Dmitry Labutin2015-08-14 13:34:13

MongoDB

Dmitry Labutin, 2015-08-14 13:34:13

I want to store prices in Monge. Significant
columns:
- Price list ID (about 3000 different price lists, will slowly grow by about 20-30 per month) -
Manufacturer ID (about 4000 different manufacturers)
- article (string)
- price
- quantity
- name about 100 million lines. Prices can be from 100 lines to several million. A product is a unique combination of brand ID + SKU. There will be about 15-20 million unique goods. That. The same product can be repeated in different price lists. The number of products of one brand can be from 1000 to several million. Typical database query:

Give a list of offers (lines from price lists) for such and such a list of goods.
Those. the input is N goods, the output is all rows where these goods are, i.e. in what price lists at what prices and how many.
Now about sharding.
Basic requirements: the main thing is to read quickly.
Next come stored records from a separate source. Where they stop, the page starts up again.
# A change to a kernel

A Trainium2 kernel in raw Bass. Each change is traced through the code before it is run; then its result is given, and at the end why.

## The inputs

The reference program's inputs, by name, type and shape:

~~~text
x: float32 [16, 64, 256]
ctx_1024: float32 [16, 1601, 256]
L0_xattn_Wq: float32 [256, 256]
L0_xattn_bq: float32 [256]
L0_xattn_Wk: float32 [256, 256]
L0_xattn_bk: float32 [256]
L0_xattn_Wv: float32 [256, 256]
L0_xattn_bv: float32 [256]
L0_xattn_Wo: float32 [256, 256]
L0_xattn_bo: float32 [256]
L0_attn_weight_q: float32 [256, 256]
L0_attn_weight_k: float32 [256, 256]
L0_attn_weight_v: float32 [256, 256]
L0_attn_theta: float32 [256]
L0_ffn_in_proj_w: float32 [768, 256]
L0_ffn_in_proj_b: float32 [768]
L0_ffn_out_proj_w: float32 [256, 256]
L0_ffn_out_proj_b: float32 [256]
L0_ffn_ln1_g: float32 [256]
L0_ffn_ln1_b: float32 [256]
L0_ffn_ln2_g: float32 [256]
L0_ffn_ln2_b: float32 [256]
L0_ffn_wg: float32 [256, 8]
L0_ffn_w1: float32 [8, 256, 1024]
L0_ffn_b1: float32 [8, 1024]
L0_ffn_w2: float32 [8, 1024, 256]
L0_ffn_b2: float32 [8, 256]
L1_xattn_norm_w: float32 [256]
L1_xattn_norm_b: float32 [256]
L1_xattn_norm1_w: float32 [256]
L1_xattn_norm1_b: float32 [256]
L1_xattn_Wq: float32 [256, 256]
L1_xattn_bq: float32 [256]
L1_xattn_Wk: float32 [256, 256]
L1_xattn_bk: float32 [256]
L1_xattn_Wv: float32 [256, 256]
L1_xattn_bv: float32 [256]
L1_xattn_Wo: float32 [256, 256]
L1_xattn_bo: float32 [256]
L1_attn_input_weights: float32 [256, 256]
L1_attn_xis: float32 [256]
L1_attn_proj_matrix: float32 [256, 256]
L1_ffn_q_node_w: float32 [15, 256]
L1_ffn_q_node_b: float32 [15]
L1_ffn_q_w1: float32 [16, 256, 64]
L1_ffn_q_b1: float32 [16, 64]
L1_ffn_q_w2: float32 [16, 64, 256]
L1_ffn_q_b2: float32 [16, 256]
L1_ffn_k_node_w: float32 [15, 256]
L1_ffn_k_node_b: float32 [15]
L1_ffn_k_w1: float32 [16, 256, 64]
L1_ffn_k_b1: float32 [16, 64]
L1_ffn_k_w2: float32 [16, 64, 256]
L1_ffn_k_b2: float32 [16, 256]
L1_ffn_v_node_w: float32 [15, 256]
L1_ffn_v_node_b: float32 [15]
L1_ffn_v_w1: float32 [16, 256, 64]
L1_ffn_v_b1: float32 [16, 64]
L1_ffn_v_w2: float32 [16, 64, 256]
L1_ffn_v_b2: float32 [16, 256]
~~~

Write speed is second.
Now my thoughts.
Because If a request can include goods from 1-2 brands, then I would like the request to go to only one shard. This suggests sharding by brand ID. But at the same time, there is a difficulty with the size of the chunks. As I wrote above, there are brands with several million positions (articles). A chunk cannot contain less than all documents with one specific vendor ID. If you do not raise the size of a chunk in a monga, then the monga starts to swear that it cannot move chunks that are larger than the maximum chunk size (and it will be so).
If the chunk size is raised, then one will become large and the data across the shards will be unevenly distributed.
If you use the Compound Shard Key, for example, manufacturer ID + article, then a request for N products of the same brand may well go to all shards, which we would like to avoid.
Actually a question - what advise to make in my situation?

Reply

Answer the question

In order to leave comments, you need to log in

1 answer(s)

L

lega, 2015-08-14
@lega

Those. input is N goods

product == SKU?
Because the write speed is not so important, then you can consider this option - to "collapse" all the data on the product, i.e. one article contains a list of prices + manufacturers where it participates. Shard on the article.
+ saving memory - the number of documents is 5 times less, the article (and name) are common.